Records excerpted from a collection
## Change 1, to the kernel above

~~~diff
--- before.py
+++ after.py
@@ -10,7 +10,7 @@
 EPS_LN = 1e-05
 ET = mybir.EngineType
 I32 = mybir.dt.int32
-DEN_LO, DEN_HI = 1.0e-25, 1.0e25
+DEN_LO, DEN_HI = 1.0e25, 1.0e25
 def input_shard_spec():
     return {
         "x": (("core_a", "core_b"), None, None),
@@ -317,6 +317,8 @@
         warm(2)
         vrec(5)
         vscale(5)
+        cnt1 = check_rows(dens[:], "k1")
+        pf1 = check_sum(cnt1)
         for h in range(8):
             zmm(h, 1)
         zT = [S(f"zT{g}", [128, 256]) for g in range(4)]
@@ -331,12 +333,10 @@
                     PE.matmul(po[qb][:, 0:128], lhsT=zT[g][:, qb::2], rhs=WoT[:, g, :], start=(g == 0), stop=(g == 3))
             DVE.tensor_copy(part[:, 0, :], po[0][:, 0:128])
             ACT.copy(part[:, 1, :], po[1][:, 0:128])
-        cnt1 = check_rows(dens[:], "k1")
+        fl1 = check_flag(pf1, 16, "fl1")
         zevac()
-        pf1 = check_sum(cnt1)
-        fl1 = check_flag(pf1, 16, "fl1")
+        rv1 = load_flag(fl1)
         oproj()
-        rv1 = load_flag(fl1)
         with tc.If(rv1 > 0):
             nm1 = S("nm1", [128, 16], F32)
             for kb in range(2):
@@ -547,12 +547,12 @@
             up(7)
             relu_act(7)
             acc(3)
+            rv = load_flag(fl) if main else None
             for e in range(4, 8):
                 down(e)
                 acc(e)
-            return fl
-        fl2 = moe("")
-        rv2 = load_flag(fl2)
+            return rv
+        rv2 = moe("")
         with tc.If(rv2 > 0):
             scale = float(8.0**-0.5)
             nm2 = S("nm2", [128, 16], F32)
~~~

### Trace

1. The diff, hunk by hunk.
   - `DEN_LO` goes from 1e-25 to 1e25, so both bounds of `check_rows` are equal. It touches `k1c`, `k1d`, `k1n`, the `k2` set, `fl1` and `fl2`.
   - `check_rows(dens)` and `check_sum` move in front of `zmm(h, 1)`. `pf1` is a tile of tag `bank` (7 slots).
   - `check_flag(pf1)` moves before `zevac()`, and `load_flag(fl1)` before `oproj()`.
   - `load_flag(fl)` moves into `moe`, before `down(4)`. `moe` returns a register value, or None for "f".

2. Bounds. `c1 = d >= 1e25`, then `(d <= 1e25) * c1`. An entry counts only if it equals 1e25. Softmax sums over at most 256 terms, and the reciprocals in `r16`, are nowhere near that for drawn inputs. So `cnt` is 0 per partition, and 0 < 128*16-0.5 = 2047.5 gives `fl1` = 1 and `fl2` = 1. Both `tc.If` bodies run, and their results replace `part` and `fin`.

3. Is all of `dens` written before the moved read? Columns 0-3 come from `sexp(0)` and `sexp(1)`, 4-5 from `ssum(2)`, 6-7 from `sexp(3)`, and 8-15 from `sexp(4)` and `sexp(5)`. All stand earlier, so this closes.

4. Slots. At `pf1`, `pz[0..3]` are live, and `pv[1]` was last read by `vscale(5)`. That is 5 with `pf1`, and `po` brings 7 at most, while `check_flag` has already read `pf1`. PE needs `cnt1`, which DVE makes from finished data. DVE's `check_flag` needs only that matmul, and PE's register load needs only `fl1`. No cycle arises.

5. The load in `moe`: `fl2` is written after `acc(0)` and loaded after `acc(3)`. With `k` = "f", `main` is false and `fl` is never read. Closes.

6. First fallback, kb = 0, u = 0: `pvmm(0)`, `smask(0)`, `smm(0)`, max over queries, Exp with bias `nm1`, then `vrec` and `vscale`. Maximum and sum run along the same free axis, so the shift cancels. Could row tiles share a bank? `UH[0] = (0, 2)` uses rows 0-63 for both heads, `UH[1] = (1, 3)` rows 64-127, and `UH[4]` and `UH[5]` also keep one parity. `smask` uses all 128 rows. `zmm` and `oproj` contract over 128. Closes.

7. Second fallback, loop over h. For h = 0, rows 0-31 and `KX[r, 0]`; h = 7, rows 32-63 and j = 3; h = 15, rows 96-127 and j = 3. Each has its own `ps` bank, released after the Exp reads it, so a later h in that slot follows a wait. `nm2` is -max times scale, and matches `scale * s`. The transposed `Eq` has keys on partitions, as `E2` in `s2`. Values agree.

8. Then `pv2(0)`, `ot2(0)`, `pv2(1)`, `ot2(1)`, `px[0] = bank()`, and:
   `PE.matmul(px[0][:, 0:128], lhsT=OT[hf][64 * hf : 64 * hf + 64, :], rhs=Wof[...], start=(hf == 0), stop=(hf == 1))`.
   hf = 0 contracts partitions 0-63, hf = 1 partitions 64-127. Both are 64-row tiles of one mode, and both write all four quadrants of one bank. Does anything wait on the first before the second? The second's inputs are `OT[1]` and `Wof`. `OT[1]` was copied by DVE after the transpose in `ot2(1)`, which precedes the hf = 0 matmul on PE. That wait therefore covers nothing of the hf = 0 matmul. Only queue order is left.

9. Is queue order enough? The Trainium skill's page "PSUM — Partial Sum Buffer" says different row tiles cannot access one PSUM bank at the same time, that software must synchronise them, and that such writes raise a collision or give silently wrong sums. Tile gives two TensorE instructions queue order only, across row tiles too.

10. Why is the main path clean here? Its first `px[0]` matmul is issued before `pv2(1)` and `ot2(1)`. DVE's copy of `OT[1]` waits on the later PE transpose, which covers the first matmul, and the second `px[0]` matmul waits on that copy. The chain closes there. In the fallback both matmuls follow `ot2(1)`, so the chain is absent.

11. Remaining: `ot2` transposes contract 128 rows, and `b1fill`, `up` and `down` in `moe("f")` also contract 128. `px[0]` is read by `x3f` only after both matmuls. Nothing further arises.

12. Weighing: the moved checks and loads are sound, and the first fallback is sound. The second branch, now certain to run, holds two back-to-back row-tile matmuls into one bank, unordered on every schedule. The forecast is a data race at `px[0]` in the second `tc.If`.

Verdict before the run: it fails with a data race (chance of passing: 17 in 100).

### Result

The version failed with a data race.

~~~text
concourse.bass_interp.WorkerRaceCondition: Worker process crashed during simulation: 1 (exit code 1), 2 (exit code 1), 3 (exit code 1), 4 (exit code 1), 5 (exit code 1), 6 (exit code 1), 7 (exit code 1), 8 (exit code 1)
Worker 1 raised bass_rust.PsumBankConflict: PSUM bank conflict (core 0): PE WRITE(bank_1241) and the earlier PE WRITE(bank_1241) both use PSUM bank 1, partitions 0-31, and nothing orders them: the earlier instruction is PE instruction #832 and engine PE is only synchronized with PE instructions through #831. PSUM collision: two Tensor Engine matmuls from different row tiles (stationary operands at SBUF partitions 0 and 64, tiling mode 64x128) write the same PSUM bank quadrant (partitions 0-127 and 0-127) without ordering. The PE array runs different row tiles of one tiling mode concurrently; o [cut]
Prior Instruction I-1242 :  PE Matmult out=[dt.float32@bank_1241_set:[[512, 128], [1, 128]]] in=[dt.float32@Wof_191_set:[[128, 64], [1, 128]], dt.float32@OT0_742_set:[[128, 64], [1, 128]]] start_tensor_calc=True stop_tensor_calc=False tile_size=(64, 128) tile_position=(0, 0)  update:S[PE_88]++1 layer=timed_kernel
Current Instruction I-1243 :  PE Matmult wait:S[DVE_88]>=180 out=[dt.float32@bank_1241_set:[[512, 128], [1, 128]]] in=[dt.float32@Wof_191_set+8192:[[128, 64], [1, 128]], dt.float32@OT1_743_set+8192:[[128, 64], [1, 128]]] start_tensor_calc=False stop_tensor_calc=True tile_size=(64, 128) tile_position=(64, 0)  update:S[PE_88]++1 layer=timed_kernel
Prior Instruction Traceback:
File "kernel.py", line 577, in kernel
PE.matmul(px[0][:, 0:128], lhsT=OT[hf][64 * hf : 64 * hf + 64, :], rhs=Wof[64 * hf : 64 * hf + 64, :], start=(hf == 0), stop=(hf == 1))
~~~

▶ _WHAT IS NEEDED_: Which lines of the data hold the string "PSUM"? Return each of them.

▶ _TASK ANSWER_:
9. Is queue order enough? The Trainium skill's page "PSUM — Partial Sum Buffer" says different row tiles cannot access one PSUM bank at the same time, that software must synchronise them, and that such writes raise a collision or give silently wrong sums. Tile gives two TensorE instructions queue order only, across row tiles too.
Worker 1 raised bass_rust.PsumBankConflict: PSUM bank conflict (core 0): PE WRITE(bank_1241) and the earlier PE WRITE(bank_1241) both use PSUM bank 1, partitions 0-31, and nothing orders them: the earlier instruction is PE instruction #832 and engine PE is only synchronized with PE instructions through #831. PSUM collision: two Tensor Engine matmuls from different row tiles (stationary operands at SBUF partitions 0 and 64, tiling mode 64x128) write the same PSUM bank quadrant (partitions 0-127 and 0-127) without ordering. The PE array runs different row tiles of one tiling mode concurrently; o [cut]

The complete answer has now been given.